Find the line holding "The costliest lines, as" in the entries below. Give it again exactly, along with every line after it up to and including the line holding "- The mis-sized".

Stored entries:
BEGIN

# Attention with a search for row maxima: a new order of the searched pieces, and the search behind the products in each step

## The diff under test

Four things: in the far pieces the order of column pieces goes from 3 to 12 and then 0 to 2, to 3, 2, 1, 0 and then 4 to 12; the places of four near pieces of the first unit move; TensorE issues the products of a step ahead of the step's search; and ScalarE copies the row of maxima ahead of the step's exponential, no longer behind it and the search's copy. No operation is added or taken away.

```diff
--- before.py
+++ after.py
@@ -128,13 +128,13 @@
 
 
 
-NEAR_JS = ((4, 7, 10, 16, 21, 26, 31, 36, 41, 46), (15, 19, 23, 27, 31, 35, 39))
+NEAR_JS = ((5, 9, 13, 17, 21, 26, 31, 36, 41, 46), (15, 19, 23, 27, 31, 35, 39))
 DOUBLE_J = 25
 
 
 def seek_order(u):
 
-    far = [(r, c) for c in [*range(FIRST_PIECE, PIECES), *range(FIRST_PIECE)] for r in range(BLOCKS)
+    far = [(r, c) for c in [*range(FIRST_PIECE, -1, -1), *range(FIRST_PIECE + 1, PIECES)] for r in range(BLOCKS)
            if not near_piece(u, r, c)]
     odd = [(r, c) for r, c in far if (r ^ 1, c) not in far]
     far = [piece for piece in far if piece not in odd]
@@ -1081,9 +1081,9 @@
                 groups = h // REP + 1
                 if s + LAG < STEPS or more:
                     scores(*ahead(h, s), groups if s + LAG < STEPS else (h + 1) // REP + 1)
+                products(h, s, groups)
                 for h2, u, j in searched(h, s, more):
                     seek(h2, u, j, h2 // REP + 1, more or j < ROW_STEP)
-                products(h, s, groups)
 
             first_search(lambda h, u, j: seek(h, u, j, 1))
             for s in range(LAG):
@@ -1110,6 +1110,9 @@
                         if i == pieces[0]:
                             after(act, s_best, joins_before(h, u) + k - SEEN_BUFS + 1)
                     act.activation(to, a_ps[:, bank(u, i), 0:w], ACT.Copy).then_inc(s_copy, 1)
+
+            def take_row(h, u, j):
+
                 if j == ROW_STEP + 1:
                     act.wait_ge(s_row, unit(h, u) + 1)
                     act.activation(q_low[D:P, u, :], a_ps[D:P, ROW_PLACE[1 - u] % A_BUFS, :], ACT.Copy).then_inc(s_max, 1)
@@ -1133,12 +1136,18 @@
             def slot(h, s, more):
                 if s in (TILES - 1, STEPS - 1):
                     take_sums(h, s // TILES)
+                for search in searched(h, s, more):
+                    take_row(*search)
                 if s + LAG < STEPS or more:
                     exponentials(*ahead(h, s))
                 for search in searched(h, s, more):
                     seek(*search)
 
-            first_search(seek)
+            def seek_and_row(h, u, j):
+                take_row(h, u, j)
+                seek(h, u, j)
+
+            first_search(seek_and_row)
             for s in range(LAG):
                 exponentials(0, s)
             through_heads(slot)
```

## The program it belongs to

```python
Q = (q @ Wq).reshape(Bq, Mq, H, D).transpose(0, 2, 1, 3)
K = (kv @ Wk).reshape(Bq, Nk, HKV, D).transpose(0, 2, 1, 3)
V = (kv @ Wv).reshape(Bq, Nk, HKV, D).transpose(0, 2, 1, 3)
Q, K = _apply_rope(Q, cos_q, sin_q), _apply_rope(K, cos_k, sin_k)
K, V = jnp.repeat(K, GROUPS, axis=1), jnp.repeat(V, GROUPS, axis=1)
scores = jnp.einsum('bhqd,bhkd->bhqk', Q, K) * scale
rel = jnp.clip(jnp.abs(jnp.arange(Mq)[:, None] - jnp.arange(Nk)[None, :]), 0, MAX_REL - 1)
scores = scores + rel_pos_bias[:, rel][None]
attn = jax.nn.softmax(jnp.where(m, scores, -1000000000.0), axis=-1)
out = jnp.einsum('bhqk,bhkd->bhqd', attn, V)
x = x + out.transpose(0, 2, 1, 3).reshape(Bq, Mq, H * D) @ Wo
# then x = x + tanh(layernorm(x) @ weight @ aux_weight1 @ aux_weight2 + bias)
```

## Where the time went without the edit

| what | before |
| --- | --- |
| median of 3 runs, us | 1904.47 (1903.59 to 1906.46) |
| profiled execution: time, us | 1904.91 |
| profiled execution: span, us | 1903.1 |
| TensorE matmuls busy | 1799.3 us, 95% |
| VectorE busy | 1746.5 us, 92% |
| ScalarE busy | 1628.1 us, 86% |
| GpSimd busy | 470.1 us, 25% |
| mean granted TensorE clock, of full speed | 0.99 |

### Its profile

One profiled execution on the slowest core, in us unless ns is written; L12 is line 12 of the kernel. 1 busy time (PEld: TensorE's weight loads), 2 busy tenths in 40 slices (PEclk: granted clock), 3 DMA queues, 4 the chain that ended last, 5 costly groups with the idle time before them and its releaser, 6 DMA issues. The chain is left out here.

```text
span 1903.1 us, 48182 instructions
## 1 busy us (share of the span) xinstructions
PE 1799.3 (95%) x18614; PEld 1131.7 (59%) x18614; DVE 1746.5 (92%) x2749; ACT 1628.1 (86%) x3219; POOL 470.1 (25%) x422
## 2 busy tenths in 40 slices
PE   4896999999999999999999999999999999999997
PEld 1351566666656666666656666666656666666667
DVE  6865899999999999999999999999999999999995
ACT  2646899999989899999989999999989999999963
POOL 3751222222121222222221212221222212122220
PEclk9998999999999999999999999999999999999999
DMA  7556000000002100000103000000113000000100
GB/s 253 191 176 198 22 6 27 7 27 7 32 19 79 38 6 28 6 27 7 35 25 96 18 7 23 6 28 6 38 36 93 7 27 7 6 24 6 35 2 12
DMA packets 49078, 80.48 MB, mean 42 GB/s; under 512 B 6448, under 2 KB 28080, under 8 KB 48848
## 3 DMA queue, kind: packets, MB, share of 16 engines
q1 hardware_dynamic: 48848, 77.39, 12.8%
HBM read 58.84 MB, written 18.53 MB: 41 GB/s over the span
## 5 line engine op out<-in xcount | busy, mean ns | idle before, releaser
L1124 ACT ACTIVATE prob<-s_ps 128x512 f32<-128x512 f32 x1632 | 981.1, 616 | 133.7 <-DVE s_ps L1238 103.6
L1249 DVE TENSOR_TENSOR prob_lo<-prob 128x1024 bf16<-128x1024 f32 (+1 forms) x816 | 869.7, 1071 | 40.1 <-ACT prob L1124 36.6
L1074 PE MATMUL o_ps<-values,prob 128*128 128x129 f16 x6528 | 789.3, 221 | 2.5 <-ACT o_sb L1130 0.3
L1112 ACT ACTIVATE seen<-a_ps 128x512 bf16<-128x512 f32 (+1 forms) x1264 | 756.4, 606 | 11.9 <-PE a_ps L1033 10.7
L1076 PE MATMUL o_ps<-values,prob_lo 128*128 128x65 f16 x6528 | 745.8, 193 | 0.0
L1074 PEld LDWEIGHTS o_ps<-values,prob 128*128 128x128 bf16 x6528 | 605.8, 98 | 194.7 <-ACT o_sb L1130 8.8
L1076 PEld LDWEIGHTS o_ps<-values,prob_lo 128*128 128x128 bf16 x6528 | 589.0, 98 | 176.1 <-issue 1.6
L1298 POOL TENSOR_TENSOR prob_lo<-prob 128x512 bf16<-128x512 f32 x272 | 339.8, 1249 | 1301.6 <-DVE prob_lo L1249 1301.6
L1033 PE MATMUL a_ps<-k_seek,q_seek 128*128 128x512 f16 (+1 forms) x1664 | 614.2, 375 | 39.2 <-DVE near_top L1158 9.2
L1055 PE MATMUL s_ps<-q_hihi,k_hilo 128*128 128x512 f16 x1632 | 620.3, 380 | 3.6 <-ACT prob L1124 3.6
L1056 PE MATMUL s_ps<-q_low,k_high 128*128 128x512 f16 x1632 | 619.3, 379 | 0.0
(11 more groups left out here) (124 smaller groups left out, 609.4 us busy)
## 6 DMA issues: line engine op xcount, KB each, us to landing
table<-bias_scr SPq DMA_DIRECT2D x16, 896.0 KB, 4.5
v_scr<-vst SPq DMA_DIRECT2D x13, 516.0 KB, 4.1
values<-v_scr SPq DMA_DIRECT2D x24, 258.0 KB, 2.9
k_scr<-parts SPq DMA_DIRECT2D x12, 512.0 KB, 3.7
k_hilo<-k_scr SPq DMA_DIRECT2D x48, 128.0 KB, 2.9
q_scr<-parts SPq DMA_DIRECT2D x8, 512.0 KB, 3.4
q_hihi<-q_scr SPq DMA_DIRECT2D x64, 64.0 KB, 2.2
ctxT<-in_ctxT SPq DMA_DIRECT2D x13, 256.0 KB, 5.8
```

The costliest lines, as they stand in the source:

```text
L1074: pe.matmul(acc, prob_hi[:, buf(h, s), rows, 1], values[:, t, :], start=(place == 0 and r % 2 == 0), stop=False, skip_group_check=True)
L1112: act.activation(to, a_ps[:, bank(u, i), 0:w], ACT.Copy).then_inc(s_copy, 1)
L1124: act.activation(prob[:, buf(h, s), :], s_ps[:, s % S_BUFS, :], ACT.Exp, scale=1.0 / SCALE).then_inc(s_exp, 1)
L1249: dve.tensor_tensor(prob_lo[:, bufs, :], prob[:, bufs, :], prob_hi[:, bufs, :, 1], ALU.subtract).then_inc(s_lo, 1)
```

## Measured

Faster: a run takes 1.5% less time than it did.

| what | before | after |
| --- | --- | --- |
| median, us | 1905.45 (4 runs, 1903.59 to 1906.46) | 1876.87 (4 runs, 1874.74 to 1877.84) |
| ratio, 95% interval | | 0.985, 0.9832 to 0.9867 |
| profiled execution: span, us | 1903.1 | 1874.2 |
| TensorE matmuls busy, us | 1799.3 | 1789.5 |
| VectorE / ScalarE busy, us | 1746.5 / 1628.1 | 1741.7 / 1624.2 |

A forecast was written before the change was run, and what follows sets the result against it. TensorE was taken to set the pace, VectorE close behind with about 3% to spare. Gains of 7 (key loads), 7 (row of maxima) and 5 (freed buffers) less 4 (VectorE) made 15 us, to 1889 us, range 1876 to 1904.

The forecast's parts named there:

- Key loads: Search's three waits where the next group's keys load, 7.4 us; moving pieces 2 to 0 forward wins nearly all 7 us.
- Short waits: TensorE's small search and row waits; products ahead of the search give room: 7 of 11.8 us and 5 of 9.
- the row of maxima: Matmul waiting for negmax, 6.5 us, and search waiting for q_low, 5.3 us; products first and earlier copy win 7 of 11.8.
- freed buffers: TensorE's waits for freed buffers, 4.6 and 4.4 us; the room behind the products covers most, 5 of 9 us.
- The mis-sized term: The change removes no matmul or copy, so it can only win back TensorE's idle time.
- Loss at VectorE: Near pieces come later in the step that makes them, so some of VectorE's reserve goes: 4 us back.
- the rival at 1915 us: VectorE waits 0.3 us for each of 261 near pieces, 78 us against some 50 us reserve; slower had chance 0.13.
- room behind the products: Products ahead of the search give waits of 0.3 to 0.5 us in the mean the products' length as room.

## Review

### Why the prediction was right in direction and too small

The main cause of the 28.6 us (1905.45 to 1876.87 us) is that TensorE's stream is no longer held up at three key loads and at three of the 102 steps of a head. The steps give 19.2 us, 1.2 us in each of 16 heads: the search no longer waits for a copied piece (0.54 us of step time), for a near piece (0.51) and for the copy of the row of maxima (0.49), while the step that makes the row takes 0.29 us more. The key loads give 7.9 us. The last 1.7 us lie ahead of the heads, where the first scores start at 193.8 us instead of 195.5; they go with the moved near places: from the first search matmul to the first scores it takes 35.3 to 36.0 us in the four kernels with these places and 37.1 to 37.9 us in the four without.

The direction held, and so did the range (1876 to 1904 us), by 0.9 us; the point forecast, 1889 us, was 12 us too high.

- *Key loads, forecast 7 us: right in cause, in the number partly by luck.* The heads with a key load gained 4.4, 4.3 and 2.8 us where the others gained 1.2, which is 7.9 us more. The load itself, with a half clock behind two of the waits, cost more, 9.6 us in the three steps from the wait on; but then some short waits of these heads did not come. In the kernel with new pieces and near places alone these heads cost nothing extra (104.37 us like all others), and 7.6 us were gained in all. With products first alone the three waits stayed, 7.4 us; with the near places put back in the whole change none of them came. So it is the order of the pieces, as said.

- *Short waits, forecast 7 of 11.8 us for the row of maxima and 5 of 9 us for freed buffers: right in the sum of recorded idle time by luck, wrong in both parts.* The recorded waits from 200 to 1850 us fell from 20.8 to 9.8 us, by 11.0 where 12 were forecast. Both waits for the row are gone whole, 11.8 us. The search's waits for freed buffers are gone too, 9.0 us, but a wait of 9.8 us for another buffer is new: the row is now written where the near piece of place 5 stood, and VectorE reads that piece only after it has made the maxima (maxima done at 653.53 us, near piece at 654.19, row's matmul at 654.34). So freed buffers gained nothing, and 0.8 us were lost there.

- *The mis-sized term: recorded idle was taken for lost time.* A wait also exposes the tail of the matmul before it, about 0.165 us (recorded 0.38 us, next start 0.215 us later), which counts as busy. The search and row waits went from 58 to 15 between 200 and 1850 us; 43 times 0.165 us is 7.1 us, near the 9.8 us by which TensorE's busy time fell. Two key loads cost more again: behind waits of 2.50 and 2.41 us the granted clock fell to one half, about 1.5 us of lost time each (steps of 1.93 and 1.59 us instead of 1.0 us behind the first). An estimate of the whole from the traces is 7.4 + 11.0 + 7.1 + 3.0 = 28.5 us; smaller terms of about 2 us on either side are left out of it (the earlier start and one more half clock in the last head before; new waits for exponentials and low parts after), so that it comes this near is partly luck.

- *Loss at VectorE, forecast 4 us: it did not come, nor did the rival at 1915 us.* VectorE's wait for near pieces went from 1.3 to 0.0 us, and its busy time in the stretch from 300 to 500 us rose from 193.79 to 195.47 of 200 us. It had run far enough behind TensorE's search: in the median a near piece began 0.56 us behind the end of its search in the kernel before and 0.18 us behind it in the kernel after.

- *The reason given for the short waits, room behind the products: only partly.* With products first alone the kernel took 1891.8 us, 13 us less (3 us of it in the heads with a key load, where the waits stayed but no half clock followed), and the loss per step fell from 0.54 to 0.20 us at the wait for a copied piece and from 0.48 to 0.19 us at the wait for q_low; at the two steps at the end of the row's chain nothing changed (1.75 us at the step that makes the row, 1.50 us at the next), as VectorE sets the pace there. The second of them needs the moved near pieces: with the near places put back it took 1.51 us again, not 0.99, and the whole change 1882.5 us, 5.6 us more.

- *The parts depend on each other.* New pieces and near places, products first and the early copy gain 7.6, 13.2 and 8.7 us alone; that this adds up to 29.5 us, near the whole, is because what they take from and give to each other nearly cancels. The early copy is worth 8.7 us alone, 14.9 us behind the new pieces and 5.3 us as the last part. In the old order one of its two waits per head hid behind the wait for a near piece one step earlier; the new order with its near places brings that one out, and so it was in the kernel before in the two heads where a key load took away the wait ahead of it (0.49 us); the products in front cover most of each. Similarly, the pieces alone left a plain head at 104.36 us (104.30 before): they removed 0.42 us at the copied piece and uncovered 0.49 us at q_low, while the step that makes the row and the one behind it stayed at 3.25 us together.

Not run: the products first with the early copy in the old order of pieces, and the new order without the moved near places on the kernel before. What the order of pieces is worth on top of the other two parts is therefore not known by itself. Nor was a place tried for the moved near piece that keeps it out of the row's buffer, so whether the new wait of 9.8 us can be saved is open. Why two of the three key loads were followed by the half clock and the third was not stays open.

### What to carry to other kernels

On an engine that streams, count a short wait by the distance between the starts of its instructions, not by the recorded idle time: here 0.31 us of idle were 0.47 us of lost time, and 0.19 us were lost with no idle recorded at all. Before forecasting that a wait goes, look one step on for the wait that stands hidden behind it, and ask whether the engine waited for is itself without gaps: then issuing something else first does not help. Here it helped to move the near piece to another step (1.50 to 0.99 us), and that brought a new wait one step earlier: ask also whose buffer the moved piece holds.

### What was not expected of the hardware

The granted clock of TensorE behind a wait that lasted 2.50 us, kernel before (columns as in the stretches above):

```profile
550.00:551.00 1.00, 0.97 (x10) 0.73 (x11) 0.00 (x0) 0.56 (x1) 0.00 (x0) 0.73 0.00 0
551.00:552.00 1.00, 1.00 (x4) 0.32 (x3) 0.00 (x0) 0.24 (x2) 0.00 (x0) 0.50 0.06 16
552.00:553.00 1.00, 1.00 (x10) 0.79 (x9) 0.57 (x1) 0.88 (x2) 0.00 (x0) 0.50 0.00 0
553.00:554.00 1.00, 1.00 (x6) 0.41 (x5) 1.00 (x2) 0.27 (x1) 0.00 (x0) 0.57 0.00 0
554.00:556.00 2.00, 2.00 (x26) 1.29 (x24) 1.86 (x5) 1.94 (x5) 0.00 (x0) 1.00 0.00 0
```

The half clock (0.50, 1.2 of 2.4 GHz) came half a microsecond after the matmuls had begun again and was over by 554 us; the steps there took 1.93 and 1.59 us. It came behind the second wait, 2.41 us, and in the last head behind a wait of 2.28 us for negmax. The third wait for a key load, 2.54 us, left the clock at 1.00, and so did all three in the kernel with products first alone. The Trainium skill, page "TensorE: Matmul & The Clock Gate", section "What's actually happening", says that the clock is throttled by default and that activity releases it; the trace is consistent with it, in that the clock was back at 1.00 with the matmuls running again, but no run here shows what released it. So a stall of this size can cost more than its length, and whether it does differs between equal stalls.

END

** WORKED SOLUTION **
The costliest lines, as they stand in the source:

```text
L1074: pe.matmul(acc, prob_hi[:, buf(h, s), rows, 1], values[:, t, :], start=(place == 0 and r % 2 == 0), stop=False, skip_group_check=True)
L1112: act.activation(to, a_ps[:, bank(u, i), 0:w], ACT.Copy).then_inc(s_copy, 1)
L1124: act.activation(prob[:, buf(h, s), :], s_ps[:, s % S_BUFS, :], ACT.Exp, scale=1.0 / SCALE).then_inc(s_exp, 1)
L1249: dve.tensor_tensor(prob_lo[:, bufs, :], prob[:, bufs, :], prob_hi[:, bufs, :, 1], ALU.subtract).then_inc(s_lo, 1)
```

## Measured

Faster: a run takes 1.5% less time than it did.

| what | before | after |
| --- | --- | --- |
| median, us | 1905.45 (4 runs, 1903.59 to 1906.46) | 1876.87 (4 runs, 1874.74 to 1877.84) |
| ratio, 95% interval | | 0.985, 0.9832 to 0.9867 |
| profiled execution: span, us | 1903.1 | 1874.2 |
| TensorE matmuls busy, us | 1799.3 | 1789.5 |
| VectorE / ScalarE busy, us | 1746.5 / 1628.1 | 1741.7 / 1624.2 |

A forecast was written before the change was run, and what follows sets the result against it. TensorE was taken to set the pace, VectorE close behind with about 3% to spare. Gains of 7 (key loads), 7 (row of maxima) and 5 (freed buffers) less 4 (VectorE) made 15 us, to 1889 us, range 1876 to 1904.

The forecast's parts named there:

- Key loads: Search's three waits where the next group's keys load, 7.4 us; moving pieces 2 to 0 forward wins nearly all 7 us.
- Short waits: TensorE's small search and row waits; products ahead of the search give room: 7 of 11.8 us and 5 of 9.
- the row of maxima: Matmul waiting for negmax, 6.5 us, and search waiting for q_low, 5.3 us; products first and earlier copy win 7 of 11.8.
- freed buffers: TensorE's waits for freed buffers, 4.6 and 4.4 us; the room behind the products covers most, 5 of 9 us.
- The mis-sized term: The change removes no matmul or copy, so it can only win back TensorE's idle time.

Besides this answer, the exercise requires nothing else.